Opinion
Argued August 26, 1985
Decided August 28, 1985
Appeal from the Appellate Division of the Supreme Court in the Fourth Judicial Department, Joseph G. Fritsch, J.
Thomas J. Spargo for appellants.
Karen Morris for respondents.
MEMORANDUM.
The order of the Appellate Division should be modified, without costs, by dismissing the petition insofar as it sought to invalidate the designating petitions of candidates for the party positions of delegate and alternate delegate to the 7th District Judicial Convention.
Petitioners are objecting nonparty voters. They brought this proceeding pursuant to Election Law § 16-102 to invalidate petitions jointly designating candidates of the Republican Party for nomination to various countywide public offices in Livingston County and also for the party positions of delegate and alternate delegate to the Convention for the 7th Judicial District. Special Term dismissed the petition for failure to join the election commissioners as necessary parties. On appeal the Appellate Division modified to grant the petitions. It found that petitioners had standing to challenge the petitions of candidates designated for public office and that they also had standing to challenge the designations for party offices inasmuch as the designations in the joint petitions were "inextricably interwoven" and that the objections to the petitions related to and affected all of the candidates, citing Matter of McGoey v Black ( 100 A.D.2d 635, 636). It granted petitioners leave to join the Commissioners of Election as necessary parties and, on the merits, invalidated the petitions because of overstatement by 98 the number of signatures on the cover sheet which erroneously stated that the petitions contained 2,021 signatures when in fact they contained only 1,923. This overstatement cannot be said to be inconsequential ( see, Matter of Staber v Fidler, 65 N.Y.2d 529).
We take judicial notice that the population of Livingston County is less than 250,000 and, therefore, the statute requires 500 signatures to nominate (Election Law § 6-136 [2] [f]).
The general rule is that nonparty voters are aggrieved parties who may challenge designating petitions of candidates for public offices for a failure to follow the statutory requirements ( see, Matter of Langley v Erway, 30 A.D.2d 711, affd 22 N.Y.2d 781; Matter of Martin v Tutunjian, 89 A.D.2d 1034).
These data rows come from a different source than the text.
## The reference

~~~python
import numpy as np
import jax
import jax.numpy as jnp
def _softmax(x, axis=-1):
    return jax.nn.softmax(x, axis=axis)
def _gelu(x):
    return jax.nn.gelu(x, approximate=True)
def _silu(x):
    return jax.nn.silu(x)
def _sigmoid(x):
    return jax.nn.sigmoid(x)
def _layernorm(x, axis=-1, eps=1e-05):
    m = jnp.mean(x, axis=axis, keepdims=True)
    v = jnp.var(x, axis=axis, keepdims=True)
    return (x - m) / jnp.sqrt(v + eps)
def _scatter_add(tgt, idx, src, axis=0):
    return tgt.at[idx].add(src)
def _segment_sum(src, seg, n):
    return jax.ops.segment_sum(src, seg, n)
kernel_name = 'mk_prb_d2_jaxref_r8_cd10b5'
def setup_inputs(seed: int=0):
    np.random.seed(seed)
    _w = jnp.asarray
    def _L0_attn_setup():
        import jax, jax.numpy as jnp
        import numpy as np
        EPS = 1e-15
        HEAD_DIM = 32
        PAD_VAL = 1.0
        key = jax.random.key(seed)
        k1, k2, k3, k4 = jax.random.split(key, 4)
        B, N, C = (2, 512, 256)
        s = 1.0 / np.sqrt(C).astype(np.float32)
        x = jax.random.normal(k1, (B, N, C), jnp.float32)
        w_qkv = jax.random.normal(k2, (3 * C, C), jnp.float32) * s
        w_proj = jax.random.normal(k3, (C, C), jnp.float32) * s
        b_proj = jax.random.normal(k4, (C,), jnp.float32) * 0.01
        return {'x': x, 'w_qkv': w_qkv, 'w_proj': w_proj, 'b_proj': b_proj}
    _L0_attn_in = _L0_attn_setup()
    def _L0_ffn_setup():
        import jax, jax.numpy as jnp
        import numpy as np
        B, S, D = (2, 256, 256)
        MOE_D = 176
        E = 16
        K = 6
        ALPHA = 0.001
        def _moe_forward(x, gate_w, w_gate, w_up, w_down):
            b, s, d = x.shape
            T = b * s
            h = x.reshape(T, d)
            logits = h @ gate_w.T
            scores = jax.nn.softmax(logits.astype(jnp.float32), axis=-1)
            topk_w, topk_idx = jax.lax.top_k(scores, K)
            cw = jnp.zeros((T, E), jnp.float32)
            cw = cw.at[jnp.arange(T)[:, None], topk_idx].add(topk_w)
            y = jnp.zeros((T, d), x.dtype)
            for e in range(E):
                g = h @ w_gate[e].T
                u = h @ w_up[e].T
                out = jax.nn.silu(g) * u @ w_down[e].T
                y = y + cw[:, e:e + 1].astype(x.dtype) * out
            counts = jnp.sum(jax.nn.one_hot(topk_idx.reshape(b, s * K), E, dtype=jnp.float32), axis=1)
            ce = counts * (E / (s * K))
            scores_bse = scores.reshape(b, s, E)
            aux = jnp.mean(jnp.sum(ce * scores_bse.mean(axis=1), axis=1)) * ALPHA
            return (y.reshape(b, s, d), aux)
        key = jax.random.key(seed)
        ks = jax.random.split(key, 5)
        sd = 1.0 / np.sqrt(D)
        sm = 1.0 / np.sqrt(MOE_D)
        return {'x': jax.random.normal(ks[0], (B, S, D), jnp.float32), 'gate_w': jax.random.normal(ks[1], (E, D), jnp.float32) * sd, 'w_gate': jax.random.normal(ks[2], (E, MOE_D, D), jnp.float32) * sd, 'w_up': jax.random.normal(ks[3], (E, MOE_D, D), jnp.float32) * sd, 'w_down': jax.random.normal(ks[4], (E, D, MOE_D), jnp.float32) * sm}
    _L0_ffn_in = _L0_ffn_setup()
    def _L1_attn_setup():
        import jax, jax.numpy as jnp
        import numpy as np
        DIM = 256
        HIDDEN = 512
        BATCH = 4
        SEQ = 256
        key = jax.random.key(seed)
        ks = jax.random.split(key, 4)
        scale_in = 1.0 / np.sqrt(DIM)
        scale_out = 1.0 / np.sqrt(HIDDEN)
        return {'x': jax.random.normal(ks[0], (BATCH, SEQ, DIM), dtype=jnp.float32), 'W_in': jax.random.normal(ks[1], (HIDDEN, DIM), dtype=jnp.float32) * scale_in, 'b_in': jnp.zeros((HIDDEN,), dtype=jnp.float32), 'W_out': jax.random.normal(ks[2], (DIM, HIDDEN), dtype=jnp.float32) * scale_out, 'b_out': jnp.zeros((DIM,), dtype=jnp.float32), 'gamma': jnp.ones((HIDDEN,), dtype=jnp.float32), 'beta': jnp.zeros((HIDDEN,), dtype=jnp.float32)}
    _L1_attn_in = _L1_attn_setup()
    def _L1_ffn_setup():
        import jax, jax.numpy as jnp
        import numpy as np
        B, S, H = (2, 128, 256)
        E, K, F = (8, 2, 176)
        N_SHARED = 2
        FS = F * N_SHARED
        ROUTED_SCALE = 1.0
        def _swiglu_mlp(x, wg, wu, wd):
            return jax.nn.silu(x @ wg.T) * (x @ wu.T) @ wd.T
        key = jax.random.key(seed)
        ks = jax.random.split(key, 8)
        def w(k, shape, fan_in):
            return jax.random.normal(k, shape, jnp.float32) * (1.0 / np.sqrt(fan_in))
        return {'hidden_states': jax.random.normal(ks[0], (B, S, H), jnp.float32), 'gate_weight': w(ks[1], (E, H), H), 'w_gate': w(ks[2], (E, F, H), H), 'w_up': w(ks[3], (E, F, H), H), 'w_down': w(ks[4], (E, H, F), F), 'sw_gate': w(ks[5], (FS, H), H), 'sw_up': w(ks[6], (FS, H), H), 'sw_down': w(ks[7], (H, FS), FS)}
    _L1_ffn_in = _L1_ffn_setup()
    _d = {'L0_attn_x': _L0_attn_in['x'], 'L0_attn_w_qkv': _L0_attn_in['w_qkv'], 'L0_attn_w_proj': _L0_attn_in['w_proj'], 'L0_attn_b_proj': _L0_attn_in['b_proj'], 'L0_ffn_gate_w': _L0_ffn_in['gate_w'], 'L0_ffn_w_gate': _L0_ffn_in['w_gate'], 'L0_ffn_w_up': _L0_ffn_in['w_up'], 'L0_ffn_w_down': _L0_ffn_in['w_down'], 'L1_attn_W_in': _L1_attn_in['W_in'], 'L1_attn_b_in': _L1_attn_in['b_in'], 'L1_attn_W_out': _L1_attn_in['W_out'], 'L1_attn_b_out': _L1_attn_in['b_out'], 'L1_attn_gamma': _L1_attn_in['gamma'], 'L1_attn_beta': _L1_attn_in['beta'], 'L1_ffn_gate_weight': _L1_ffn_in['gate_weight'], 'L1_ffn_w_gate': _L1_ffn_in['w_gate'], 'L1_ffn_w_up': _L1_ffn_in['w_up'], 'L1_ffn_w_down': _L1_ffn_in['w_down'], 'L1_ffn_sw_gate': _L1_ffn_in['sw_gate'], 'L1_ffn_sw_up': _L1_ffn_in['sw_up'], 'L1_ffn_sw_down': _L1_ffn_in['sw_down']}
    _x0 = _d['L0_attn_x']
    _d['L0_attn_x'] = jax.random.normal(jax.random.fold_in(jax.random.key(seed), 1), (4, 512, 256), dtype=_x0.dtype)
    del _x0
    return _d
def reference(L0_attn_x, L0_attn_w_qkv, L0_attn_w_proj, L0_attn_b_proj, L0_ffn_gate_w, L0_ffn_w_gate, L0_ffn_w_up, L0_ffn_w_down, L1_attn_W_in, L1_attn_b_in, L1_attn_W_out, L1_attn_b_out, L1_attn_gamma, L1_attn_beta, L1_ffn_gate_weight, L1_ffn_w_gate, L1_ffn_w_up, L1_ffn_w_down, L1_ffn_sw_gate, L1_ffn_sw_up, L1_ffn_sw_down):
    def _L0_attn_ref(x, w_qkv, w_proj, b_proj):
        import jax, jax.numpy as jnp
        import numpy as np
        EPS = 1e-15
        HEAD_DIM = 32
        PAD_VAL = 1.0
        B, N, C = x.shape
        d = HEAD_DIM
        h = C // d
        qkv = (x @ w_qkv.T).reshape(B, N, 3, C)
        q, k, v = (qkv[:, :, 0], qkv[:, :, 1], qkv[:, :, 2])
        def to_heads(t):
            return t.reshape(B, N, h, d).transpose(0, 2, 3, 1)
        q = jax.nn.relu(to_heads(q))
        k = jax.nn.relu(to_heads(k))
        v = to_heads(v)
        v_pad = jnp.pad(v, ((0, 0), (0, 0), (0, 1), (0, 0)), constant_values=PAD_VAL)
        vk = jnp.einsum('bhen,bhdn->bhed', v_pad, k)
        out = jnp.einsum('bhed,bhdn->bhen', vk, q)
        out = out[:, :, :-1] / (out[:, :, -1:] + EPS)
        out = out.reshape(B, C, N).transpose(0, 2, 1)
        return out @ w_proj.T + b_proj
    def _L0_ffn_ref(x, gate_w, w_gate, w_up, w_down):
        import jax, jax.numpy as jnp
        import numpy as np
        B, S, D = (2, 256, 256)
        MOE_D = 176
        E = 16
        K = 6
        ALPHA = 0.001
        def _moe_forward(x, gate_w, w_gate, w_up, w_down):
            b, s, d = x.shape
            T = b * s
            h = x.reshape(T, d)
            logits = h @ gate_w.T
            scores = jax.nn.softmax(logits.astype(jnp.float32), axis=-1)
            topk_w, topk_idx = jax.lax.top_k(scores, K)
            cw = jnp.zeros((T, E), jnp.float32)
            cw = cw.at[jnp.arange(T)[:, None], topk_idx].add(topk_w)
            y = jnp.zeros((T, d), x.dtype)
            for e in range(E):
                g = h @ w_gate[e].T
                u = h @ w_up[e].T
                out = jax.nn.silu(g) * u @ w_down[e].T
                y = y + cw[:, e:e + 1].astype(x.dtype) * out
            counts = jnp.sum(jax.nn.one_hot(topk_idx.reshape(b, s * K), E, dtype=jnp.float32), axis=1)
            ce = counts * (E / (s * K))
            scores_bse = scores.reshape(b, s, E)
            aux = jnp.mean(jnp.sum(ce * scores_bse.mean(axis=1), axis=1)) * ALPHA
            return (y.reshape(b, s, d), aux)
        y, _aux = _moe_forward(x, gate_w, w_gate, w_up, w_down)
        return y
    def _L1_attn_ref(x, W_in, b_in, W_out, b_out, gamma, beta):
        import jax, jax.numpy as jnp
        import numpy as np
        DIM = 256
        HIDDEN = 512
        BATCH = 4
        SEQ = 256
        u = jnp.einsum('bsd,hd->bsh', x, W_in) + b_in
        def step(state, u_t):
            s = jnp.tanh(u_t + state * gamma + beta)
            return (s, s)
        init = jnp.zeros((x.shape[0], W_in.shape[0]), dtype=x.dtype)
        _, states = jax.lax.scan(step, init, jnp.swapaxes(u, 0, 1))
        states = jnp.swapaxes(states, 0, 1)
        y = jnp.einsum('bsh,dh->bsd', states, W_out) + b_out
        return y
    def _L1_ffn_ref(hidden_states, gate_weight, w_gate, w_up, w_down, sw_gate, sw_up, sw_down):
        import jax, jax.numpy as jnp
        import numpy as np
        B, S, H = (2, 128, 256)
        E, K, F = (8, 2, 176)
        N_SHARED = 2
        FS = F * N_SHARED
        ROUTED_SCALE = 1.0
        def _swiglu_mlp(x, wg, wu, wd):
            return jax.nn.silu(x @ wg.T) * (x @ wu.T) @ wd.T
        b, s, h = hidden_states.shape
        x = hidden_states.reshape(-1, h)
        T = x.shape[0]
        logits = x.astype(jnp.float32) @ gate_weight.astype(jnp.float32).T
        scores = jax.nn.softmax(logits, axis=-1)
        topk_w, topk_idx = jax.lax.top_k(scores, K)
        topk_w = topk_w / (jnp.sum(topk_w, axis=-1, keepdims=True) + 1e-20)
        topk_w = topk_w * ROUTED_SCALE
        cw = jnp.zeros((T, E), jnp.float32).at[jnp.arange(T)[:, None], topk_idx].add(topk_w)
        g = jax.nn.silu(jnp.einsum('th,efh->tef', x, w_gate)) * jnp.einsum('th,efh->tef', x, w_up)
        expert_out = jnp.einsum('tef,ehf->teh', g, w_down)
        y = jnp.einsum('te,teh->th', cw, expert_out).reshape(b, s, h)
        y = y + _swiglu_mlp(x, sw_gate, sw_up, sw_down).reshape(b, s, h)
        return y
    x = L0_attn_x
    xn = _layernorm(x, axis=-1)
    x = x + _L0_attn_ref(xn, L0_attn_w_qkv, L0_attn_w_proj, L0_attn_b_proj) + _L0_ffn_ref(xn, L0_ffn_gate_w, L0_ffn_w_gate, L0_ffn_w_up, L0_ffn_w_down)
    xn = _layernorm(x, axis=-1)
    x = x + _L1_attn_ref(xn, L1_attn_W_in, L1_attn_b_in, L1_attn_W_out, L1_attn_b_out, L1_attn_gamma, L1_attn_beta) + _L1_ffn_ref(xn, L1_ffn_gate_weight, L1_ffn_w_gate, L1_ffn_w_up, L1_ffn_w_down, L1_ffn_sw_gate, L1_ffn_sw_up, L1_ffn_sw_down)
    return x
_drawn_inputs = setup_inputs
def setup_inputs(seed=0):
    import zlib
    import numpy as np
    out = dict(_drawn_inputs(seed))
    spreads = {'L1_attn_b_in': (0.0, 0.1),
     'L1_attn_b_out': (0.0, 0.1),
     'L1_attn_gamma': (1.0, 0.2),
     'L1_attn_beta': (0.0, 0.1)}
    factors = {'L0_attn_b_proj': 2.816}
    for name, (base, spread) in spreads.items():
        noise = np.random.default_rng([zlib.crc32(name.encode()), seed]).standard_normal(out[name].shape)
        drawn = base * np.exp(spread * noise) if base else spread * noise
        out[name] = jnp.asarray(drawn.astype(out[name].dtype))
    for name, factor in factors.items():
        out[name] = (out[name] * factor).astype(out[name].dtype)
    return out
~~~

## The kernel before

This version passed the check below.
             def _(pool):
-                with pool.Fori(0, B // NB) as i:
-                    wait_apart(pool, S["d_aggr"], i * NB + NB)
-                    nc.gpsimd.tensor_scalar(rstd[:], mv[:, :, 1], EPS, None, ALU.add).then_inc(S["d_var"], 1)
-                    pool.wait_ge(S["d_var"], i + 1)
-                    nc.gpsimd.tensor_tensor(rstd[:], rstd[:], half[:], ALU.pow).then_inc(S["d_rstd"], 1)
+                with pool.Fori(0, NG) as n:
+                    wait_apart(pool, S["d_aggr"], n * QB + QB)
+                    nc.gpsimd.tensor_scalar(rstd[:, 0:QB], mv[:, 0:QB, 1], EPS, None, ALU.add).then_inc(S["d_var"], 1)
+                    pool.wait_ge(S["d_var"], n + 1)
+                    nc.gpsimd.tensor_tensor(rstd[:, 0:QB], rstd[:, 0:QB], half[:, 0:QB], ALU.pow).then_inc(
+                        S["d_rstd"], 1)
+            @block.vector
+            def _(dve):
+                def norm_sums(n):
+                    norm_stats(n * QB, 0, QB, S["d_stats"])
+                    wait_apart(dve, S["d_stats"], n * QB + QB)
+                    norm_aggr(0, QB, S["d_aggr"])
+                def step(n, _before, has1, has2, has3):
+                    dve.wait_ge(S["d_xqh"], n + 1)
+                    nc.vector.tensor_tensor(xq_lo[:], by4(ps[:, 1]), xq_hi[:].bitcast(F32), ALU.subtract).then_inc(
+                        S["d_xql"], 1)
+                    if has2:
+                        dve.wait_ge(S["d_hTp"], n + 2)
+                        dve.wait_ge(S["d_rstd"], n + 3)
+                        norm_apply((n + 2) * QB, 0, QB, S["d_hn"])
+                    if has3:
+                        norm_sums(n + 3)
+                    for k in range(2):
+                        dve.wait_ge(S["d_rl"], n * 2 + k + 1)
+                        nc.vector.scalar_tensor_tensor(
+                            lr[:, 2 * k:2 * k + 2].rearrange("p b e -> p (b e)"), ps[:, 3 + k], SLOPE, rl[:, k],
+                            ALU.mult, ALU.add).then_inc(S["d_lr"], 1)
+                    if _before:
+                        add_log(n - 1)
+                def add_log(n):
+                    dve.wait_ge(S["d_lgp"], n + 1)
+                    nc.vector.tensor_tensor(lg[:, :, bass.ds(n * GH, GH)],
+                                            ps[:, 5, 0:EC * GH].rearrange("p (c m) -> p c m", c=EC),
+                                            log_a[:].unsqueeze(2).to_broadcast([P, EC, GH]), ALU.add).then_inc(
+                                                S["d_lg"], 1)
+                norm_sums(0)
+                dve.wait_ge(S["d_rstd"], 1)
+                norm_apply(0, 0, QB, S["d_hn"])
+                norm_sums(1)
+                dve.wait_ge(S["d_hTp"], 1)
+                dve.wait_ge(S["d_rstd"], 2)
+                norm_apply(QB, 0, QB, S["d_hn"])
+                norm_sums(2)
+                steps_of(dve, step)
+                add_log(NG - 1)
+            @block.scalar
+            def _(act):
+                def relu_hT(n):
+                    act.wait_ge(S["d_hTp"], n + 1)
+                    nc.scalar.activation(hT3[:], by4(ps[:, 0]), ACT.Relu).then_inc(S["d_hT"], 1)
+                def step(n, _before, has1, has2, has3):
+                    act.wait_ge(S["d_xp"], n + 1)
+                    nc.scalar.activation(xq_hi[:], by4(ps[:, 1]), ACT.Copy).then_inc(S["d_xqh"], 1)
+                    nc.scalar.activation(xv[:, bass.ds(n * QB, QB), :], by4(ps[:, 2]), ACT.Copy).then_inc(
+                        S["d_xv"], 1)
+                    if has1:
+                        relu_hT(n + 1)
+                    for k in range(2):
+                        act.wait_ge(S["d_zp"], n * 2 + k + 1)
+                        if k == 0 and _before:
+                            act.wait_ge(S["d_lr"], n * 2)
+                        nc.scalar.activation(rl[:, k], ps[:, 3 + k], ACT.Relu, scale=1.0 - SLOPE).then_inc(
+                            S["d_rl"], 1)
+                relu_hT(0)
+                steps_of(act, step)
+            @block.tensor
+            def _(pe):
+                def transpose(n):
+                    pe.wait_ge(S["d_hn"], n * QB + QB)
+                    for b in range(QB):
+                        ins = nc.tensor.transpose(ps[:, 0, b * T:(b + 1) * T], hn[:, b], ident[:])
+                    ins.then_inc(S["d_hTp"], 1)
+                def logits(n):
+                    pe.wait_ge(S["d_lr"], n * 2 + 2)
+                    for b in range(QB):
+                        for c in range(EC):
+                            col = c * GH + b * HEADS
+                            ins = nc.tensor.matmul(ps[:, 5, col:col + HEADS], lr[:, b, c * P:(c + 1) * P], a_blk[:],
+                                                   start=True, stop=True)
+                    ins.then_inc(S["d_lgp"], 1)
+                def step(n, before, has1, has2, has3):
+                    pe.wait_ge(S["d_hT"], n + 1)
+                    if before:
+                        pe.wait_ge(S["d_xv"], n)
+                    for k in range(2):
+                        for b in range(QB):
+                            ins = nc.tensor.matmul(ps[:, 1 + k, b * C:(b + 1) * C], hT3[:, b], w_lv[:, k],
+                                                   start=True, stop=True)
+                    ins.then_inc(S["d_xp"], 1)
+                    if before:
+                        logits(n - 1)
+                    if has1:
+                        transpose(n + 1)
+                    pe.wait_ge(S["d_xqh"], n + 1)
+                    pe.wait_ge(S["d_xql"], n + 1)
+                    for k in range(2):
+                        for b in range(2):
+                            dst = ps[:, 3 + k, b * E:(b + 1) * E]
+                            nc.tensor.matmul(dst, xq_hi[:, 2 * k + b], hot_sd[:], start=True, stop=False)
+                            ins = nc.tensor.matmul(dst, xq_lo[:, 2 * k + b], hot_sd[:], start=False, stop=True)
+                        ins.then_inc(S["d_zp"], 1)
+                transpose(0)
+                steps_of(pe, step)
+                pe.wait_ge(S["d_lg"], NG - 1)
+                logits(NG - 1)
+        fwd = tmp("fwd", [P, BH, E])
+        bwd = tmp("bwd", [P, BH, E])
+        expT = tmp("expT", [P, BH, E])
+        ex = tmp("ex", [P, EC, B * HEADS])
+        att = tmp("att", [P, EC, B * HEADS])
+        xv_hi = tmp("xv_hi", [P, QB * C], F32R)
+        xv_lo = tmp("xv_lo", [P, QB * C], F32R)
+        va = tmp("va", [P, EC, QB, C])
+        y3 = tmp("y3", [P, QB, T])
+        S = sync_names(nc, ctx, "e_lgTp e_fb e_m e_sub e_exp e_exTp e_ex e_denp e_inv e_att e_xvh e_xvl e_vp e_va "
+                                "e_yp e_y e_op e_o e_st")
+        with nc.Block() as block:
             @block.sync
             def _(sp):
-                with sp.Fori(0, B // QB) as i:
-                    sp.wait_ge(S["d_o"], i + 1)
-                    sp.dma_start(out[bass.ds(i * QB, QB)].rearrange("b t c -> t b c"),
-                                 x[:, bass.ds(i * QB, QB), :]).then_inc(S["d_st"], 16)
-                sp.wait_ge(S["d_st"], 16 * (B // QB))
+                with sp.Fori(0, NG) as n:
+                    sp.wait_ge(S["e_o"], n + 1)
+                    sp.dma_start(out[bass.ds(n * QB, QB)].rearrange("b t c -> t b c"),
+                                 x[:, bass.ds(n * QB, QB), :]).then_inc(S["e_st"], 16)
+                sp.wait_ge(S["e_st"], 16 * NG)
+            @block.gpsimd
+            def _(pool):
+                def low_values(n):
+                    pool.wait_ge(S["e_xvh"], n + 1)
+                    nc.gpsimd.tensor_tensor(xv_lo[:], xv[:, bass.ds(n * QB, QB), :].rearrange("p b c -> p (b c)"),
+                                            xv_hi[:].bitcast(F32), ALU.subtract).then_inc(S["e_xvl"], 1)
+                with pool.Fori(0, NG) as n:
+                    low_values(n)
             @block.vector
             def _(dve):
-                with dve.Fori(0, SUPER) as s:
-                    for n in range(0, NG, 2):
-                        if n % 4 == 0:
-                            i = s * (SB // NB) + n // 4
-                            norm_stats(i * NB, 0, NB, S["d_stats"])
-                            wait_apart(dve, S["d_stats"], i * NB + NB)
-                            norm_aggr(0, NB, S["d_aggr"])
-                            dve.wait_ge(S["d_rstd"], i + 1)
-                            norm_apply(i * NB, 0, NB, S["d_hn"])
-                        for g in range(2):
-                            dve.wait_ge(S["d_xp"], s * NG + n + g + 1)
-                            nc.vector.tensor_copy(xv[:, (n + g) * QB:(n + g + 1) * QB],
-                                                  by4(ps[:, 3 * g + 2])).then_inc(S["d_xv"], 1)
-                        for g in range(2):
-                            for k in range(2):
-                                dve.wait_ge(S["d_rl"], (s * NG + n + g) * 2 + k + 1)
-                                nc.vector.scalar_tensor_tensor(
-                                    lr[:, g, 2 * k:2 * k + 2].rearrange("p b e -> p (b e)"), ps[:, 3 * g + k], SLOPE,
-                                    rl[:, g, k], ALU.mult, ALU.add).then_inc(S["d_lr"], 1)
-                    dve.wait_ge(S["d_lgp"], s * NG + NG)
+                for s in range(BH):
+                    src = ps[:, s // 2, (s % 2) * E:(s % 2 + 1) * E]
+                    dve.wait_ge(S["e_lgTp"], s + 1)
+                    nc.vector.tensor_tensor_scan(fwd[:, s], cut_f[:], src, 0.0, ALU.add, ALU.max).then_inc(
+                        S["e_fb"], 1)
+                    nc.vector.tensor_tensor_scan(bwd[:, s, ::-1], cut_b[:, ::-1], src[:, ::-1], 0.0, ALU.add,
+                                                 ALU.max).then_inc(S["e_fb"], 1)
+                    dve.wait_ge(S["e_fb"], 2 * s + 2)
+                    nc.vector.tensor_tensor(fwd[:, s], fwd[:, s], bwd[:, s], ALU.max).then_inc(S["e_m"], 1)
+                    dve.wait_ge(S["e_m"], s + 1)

They generally are not aggrieved parties entitled to challenge candidates for party offices or candidates designated as a result of a failure to follow party rules ( see, Election Law § 6-154; Matter of Bennett v Justin, 51 N.Y.2d 722; Matter of Stempel v Albany County Bd. of Elections, 97 A.D.2d 647, 648, affd 60 N.Y.2d 801; Matter of Wydler v Cristenfeld, 35 N.Y.2d 719; compare, Matter of Liepshutz v Palmateer, 112 A.D.2d ___, affd 65 N.Y.2d 963). Thus, petitioners had no standing to challenge the designations for the party positions of delegate and alternate delegate to the Judicial Convention and this was so notwithstanding the fact that the petitions for those party offices were joined with the petitions for various public offices ( Matter of Amalfitano v Sadowski, 51 N.Y.2d 719).
Chief Judge WACHTLER and Judges JASEN, MEYER, SIMONS, KAYE, ALEXANDER and TITONE concur.
Order modified, without costs, in accordance with the memorandum herein, and, as so modified, affirmed.